Jimbo set off down the alley in the direction they had come. “I asked my parents if they knew anything about that house, too. They said it was already vacant when we moved here.”
“My mom loses her mind just thinking about the place. She made me promise—oh, I told you.”
The high concrete wall rose up along their left side, and Jimbo patted it as they went by. “This thing does look pretty sinister, now that you mention it. I mean, it’s not exactly normal, is it?”
At the bottom of the alley, the cobblestones gave way to ordinary pavement. They got on their boards and propelled themselves around the corner onto Michigan Street.
“Next time, I’ll bring my old man’s field glasses,” Jimbo said. “They’re good, yo. With them, you can practically see the footprints on the moon.”
The house sat on its narrow lot exactly as before. Its windows reflected nothing. The burn marks appeared to ripple across the bricks. The boys’ wheels sent out rolling, unbroken rumbles that boomed in Mark’s ears like shock waves. It sounded as though they were making three times more noise than usual, creating a din that would rattle the dishes on the shelves and shake the windows in their frames.
Mr. Hillyard’s dog raised its long, big-nosed head and uttered a dispirited woof. Mark thought he saw a curtain on the porch window twitch back into place. They had awakened the dog; what else had they roused into life?

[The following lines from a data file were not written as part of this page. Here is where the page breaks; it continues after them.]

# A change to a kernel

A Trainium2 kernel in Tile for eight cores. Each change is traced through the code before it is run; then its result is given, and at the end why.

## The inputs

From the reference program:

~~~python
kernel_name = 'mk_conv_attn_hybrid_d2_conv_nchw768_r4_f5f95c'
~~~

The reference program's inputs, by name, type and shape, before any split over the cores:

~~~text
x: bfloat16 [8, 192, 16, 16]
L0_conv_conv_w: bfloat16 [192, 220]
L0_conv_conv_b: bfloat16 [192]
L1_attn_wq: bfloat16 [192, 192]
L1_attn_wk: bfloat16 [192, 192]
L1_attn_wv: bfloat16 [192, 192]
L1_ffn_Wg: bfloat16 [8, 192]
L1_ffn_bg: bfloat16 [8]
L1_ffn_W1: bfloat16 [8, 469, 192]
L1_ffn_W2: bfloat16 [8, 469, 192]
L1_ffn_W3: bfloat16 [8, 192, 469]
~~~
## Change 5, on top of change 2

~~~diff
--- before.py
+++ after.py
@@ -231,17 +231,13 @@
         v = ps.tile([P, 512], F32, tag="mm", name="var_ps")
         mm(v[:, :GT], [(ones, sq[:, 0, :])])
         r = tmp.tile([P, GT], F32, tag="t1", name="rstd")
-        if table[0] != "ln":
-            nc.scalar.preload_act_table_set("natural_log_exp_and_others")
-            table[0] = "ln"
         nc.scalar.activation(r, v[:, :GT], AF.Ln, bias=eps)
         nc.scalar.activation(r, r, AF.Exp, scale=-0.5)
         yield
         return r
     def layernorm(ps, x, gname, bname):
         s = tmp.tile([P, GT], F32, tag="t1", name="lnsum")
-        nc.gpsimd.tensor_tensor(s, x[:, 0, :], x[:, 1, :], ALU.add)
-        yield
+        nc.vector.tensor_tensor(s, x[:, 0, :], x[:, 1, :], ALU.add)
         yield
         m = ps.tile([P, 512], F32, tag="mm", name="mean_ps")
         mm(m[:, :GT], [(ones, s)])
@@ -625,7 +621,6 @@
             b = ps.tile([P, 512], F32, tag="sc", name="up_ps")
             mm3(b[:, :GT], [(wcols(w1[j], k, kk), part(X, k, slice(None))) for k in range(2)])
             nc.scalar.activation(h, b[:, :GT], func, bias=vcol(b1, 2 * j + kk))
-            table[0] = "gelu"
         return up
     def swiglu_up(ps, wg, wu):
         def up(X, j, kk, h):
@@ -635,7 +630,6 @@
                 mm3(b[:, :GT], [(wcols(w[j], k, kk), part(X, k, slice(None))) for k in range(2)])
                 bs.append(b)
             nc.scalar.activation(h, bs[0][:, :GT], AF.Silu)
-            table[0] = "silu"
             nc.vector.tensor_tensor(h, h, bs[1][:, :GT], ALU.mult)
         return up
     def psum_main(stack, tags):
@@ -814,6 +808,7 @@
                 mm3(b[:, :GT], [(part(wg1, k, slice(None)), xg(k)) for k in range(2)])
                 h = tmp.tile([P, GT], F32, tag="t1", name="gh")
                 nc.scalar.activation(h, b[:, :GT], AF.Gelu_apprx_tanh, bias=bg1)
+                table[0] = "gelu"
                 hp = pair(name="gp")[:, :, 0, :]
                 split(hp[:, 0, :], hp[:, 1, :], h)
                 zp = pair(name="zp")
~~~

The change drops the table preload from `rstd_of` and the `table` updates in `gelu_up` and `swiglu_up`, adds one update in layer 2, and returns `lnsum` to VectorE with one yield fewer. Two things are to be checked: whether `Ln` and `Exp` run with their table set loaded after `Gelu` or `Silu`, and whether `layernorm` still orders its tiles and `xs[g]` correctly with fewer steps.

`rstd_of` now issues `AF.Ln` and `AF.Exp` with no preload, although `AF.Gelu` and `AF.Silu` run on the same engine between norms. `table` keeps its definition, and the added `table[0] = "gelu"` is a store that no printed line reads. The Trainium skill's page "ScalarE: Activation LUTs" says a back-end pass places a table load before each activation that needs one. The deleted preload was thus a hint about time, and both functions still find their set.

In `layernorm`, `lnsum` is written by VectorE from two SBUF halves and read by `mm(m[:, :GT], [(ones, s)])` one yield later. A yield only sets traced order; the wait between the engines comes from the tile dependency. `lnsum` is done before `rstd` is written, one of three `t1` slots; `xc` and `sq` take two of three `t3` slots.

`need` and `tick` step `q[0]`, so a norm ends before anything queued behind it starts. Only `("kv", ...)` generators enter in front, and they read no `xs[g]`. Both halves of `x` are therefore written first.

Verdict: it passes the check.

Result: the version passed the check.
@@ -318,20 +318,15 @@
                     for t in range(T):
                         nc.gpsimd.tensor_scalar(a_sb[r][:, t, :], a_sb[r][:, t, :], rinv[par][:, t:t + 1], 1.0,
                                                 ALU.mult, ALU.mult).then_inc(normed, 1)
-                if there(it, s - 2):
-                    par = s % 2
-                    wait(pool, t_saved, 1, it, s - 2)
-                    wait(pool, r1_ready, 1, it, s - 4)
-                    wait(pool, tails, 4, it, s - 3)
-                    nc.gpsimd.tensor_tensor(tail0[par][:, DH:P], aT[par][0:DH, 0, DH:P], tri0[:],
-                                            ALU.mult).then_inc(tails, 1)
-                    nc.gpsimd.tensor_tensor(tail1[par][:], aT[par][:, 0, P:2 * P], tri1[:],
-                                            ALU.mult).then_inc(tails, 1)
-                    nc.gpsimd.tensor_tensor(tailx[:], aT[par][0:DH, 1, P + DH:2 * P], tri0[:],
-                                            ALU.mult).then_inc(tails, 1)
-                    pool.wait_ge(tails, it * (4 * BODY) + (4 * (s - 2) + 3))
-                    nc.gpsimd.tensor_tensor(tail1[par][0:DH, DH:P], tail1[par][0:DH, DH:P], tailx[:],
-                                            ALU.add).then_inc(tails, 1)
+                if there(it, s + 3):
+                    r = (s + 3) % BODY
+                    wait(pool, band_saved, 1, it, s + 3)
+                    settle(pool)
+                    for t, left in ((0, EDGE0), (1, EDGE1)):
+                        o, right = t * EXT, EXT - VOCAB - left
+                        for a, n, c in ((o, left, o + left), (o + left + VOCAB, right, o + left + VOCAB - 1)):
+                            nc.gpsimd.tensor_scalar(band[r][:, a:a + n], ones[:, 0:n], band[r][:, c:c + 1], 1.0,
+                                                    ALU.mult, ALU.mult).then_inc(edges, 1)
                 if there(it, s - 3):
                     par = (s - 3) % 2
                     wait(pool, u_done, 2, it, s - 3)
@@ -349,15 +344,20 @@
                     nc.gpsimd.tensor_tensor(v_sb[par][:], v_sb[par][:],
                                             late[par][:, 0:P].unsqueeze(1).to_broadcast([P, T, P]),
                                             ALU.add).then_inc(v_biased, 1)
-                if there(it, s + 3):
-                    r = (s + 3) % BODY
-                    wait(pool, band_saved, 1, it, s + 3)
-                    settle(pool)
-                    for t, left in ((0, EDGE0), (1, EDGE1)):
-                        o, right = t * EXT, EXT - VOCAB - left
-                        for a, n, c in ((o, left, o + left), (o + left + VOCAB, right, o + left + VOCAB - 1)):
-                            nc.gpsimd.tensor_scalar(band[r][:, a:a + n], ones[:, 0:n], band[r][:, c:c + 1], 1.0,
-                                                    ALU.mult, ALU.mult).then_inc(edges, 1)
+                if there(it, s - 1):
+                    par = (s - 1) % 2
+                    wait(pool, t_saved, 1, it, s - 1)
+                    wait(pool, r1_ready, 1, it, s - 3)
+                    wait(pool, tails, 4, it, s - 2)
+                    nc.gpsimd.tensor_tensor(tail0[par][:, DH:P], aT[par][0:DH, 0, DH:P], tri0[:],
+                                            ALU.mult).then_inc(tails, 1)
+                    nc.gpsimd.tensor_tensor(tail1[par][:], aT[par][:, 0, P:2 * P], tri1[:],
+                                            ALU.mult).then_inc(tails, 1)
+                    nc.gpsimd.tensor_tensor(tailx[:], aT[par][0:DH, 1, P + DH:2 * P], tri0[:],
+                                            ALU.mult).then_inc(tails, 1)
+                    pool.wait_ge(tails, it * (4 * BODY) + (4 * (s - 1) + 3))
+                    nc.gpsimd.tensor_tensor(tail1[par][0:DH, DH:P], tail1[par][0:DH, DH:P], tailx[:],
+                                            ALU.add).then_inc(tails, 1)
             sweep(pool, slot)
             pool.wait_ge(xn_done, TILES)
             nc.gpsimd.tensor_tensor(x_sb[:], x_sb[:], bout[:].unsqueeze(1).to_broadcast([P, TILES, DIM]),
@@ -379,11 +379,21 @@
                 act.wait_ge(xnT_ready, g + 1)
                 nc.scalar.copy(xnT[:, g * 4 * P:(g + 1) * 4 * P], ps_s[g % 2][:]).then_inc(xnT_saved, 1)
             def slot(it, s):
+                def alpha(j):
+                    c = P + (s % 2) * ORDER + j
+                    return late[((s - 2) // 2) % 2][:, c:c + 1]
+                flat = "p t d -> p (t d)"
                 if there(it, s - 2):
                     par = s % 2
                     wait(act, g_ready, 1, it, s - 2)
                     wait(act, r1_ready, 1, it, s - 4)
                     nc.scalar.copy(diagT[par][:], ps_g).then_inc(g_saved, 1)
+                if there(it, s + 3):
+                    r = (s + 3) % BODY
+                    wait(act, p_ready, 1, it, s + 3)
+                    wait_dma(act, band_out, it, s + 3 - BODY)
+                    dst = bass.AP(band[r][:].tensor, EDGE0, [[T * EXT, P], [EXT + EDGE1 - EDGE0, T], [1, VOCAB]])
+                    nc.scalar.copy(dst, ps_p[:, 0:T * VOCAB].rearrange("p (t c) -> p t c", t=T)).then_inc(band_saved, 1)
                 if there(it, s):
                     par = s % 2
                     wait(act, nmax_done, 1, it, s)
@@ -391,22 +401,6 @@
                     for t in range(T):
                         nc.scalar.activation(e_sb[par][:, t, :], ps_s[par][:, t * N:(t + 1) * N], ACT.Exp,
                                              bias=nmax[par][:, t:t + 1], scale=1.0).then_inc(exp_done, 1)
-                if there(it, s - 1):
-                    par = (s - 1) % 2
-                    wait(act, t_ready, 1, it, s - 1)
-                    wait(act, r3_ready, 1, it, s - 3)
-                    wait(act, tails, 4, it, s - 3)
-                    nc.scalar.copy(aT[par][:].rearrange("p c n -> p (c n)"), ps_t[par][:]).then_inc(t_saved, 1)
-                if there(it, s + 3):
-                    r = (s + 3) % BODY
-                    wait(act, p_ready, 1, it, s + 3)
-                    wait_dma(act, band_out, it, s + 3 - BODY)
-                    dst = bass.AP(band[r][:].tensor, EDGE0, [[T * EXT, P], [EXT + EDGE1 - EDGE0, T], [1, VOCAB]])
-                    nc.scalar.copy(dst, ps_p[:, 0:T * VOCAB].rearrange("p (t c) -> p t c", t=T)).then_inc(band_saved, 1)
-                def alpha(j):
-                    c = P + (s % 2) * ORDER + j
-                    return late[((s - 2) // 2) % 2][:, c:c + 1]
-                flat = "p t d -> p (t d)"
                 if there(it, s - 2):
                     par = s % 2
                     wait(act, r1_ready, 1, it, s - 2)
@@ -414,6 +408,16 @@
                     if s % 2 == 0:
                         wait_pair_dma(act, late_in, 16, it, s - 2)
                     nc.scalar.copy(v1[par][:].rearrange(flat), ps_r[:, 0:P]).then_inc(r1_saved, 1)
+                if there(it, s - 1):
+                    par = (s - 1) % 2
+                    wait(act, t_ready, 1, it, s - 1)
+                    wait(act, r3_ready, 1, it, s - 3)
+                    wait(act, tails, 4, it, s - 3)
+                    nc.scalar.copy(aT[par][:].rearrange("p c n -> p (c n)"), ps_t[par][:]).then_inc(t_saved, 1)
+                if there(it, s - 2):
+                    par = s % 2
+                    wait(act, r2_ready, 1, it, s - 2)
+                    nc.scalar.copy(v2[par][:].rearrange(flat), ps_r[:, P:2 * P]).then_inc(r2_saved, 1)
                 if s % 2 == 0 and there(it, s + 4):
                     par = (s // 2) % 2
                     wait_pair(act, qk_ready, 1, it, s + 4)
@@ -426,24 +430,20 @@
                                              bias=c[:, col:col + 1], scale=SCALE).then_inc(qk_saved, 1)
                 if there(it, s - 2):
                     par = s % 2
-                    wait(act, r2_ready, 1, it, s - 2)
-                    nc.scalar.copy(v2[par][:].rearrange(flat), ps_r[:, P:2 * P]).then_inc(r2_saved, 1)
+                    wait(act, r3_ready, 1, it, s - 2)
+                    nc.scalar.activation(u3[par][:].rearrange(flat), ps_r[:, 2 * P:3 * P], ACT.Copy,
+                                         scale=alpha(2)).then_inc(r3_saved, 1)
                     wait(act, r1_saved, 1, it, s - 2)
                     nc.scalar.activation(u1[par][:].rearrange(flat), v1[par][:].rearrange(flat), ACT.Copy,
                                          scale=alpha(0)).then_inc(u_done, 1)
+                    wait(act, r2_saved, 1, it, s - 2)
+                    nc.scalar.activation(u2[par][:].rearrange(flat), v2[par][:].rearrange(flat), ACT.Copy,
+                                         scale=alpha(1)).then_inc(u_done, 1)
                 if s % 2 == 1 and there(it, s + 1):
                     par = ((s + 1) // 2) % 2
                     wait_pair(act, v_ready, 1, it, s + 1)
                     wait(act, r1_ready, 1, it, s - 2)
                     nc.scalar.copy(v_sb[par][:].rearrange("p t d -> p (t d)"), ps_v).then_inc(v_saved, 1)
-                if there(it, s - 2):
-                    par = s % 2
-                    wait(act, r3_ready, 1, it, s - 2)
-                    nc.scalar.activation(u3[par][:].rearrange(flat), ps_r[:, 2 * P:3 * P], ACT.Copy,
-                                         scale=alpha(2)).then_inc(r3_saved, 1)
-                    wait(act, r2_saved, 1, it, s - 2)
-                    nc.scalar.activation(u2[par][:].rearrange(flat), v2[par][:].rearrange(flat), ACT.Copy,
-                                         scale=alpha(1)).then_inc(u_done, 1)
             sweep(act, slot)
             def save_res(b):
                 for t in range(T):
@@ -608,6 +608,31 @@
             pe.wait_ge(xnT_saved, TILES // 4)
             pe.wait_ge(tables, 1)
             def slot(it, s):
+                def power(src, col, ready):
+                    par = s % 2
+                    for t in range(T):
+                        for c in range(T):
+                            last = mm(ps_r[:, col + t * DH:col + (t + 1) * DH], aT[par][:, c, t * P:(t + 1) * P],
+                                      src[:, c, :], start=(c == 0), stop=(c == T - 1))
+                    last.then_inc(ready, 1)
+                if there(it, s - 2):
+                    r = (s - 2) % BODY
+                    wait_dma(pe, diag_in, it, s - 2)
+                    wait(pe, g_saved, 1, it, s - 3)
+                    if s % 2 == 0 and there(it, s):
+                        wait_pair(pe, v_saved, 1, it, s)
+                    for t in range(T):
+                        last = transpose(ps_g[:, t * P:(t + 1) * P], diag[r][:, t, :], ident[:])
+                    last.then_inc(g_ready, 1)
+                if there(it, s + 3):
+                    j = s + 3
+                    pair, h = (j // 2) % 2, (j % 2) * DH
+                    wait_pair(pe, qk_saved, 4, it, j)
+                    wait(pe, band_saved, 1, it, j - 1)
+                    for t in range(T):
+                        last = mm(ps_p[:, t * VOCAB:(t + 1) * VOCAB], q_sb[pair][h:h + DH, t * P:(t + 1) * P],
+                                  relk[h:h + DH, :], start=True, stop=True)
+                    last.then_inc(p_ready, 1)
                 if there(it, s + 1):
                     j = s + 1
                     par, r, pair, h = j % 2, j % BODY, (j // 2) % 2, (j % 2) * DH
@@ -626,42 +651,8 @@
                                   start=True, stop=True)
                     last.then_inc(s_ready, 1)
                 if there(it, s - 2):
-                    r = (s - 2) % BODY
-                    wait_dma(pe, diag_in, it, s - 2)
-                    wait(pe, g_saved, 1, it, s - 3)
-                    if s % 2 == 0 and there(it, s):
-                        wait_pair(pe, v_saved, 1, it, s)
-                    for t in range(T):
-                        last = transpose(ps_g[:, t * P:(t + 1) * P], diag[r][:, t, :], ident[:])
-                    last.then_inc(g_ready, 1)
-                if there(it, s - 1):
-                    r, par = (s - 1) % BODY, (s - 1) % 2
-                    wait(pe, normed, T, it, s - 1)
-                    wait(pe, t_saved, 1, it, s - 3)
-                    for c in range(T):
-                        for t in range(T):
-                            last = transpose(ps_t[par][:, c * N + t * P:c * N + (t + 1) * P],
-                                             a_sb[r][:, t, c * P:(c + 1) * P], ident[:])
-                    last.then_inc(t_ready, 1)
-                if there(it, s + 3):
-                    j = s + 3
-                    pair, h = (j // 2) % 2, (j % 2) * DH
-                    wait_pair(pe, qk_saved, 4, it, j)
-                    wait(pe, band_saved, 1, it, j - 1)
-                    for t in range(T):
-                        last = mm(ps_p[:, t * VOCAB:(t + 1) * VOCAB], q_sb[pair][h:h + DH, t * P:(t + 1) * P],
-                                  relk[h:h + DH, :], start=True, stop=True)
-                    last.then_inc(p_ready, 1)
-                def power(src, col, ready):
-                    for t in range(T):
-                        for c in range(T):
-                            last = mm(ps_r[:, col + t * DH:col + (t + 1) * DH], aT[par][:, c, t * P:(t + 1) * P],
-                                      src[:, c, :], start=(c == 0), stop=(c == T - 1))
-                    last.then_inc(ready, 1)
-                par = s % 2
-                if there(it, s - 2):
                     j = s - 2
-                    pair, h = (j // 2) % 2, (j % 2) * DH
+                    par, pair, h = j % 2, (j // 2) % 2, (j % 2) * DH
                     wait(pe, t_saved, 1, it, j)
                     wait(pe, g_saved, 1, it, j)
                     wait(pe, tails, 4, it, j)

“We could go back to that place on Burleigh,” Mark said. “It won’t get dark for at least an hour.”
“Let’s stay here,” Jimbo said. The idea of the unknown girl had provoked a new, heightened interest in him. “If she’s there, she’ll hear us. Maybe she’ll look out the window again.”

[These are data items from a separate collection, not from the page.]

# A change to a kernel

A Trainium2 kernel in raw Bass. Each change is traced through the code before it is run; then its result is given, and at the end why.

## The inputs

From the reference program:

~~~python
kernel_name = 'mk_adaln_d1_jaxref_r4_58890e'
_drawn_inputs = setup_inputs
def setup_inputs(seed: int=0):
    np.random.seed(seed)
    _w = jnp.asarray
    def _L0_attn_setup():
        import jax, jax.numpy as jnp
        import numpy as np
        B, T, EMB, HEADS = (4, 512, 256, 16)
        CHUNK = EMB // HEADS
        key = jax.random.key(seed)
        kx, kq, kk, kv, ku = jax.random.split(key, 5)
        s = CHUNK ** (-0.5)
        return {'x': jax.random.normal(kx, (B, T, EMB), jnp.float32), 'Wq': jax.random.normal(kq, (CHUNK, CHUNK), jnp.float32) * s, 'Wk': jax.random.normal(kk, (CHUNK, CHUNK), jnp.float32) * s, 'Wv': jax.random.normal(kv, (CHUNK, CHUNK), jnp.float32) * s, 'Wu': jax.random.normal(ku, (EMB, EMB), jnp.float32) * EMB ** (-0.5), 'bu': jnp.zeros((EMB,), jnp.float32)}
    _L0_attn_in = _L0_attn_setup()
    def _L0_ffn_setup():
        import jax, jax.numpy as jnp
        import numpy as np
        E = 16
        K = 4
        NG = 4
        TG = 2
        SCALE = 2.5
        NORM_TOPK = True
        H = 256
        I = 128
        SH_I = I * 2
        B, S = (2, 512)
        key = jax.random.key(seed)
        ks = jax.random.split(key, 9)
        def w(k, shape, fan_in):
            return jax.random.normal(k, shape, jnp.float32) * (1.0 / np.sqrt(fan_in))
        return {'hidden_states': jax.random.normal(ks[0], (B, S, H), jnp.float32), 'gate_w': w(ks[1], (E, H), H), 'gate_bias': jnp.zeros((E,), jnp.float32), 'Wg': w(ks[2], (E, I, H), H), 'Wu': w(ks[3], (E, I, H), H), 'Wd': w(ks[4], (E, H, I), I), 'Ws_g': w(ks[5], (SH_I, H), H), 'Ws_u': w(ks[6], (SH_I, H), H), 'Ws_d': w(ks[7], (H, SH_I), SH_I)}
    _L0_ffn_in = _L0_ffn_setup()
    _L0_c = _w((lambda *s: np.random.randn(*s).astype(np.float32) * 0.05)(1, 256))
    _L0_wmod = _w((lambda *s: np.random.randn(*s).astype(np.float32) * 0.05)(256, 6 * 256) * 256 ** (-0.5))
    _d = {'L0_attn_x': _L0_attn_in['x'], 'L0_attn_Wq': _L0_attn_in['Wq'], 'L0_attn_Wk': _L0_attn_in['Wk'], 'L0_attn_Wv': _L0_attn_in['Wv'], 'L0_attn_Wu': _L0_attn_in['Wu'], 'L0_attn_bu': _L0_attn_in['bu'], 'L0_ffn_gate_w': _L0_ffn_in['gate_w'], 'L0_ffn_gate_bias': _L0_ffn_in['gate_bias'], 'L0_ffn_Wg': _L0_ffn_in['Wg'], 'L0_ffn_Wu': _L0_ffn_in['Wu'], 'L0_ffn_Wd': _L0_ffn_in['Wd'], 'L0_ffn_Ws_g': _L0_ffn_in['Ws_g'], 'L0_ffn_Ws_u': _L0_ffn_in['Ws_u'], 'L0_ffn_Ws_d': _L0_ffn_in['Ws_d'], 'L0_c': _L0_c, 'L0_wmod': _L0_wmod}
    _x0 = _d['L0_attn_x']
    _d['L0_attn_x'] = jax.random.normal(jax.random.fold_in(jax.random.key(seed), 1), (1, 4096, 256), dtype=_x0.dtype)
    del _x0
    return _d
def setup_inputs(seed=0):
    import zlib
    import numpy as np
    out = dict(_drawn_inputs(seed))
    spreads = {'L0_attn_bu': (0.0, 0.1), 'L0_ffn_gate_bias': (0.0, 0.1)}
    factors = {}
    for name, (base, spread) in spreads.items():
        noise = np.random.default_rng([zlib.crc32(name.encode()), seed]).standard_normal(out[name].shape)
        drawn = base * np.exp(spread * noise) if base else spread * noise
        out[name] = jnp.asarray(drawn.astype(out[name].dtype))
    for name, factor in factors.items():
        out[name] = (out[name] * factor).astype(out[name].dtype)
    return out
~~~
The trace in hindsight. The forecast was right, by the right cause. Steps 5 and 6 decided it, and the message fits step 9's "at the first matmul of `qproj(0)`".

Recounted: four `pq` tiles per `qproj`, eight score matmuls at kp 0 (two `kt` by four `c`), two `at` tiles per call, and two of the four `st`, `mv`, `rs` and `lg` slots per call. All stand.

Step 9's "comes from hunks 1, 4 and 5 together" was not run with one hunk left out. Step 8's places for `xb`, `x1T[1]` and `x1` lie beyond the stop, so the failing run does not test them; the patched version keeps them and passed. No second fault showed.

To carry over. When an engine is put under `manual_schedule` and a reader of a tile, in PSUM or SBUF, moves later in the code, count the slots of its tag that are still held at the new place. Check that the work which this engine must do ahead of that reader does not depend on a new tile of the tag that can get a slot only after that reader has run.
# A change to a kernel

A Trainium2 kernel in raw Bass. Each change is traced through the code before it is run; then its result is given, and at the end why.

“Why would she?” He sounded doubtful, but his heart stirred.
“To see you,” Jimbo said. “That’s what she was doing the first time, wasn’t it?”
“If it was a she. If it was anyone at all.”
Jimbo shrugged and spun his board around, for once reasonably smoothly. “Maybe she ran away from home.”
“Maybe,” Mark said. “One thing’s for sure. Nobody’s going to bother her in there.” Then he wondered: was that true? He felt queasier than he wanted Jimbo to notice.
For another hour, they pushed their skateboards uphill and rode them down, jumping off curbs and doing ollies. A few neighbors stared at them from porches or windows, but no one complained. At least once every couple of minutes, one boy or the other glanced at the front windows of 3323, without seeing any more than an opaque surface, like a film over the glass.
Just as it began to get dark, Jimbo looked at the house for the thousandth time and said, “We’re such a couple of dopes. We’re acting like we’re afraid of the place. We should just go up and look in the window.”